Six of the Deadliest Proxy Wars of the Cold War

Six of the Deadliest Proxy Wars of the Cold War

By Stephanie Schoppert
Six of the Deadliest Proxy Wars of the Cold War

The Cold War is so named because there was no large scale fighting between the two sides and the two sides never declared war on each other…despite the obvious tension between the United States and the Soviet Union. But just because the United States and the Soviet Union did not directly go to war on their own soil, that does not mean that the two sides never fought.

The Cold War is now known for a number of proxy wars in which both the Soviet Union and the United States would support one side or the other in conflicts around the world. The goal of the United States was to stop the spread of communism while the Soviet Union wanted to spread communism in order to increase their own sphere of influence. Throughout the more than 4 decades of the Cold War there were numerous proxy wars, some of which continue to this day and all of which have lasting repercussions.

Congo Crisis

The Congo Crisis began when Belgian Congo became independent. Patrice Lumumba of the Mouvement National Congolas was elected Prime Minister and then Parliament chose Joseph Kasa-Vubu of the rival party Alliance des Bakongo as President. When Belgium granted the Republic of the Congo independence in 1960 they hoped that the Belgians within the country would keep their positions and maintain some control. However, the black members of the army mutinied when the white commander Emile Janssens told them that nothing would change. Instead of supporting Janssens’ attempts to maintain order and deploy Belgian troops, Lumumba promoted all the black men of the army and removed Janssens. Joseph-Desire Mobutu was made army chief of staff, but still the mutiny only intensified. White civilians were attacked and eventually Belgium sent in troops to protect fleeing civilians, an act that Lumumba found to be against his sovereignty.
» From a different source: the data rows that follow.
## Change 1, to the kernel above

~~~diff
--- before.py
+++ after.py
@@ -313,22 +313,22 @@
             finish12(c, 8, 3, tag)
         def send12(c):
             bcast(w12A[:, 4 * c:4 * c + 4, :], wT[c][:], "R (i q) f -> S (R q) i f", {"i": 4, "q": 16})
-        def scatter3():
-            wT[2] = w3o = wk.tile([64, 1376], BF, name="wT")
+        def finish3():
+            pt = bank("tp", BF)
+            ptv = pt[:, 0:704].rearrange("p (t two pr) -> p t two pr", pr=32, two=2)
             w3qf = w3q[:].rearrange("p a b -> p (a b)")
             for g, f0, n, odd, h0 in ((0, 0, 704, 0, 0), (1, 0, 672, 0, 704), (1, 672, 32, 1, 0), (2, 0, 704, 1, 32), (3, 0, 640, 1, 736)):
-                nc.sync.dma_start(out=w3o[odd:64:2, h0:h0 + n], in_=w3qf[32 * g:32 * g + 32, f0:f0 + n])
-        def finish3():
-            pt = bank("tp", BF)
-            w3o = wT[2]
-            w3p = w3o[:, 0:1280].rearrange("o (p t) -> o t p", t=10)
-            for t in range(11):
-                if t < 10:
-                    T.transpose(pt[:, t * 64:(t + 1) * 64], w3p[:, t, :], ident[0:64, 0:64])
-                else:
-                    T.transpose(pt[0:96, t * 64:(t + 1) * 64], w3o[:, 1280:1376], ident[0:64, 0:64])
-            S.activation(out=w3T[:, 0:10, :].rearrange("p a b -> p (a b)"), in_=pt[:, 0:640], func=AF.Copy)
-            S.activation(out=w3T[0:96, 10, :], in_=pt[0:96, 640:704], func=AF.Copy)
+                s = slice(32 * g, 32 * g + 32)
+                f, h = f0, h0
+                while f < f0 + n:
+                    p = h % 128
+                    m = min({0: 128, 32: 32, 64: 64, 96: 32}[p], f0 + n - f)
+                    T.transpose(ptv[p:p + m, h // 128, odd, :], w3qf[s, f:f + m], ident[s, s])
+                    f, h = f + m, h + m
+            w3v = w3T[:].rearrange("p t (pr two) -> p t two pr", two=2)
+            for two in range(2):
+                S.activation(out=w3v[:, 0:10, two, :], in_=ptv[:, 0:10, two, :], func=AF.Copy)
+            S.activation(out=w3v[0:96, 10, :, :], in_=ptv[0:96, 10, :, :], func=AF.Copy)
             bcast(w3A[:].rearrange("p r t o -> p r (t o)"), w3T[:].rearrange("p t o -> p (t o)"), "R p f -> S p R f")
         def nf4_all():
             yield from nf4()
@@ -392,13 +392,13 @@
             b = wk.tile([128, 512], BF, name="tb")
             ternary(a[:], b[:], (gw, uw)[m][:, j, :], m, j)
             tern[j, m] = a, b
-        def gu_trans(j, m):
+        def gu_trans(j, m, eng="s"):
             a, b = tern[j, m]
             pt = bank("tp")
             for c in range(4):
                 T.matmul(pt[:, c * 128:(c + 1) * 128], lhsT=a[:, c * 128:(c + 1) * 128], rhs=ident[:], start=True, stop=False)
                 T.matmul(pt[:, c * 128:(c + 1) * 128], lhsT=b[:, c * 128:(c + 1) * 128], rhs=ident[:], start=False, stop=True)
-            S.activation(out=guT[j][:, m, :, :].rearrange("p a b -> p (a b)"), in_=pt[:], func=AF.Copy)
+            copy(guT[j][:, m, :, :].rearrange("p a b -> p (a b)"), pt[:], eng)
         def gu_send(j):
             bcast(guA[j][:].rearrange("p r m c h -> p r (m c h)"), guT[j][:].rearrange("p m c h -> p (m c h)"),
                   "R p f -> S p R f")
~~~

To maintain order Lumumba went to the UN who did deploy troops but they would not intervene when two states succeeded from the Congo. Lumumba asked the UN forces to help get the secessionist states under control. When they refused, he approached the U.S. who also refused because they believed that Lumumba had communist leanings. With nowhere else to turn Lumumba went to the Soviet Union, a move which Joseph Kasa-Vubu believed was an act of treason and ordered Lumumba’s arrest. Meanwhile the U.S., seeing the involvement of the Soviet Union believed that the country was in the midst of a communist takeover. They decided to support Mobutu in a coup attempt. The first attempt failed and the country devolved into five years of instability. Lumumba was executed, political riots occurred regularly with groups supporting different political parties and angry that their elected leader had been assassinated. In 1965, Mobutu attempted a second coup and this time he successfully took power. Within a year, he had established a brutal dictatorship that lasted until 1997. An estimated 100,000 lives were lost in the crisis and many more during the reign of Mobutu.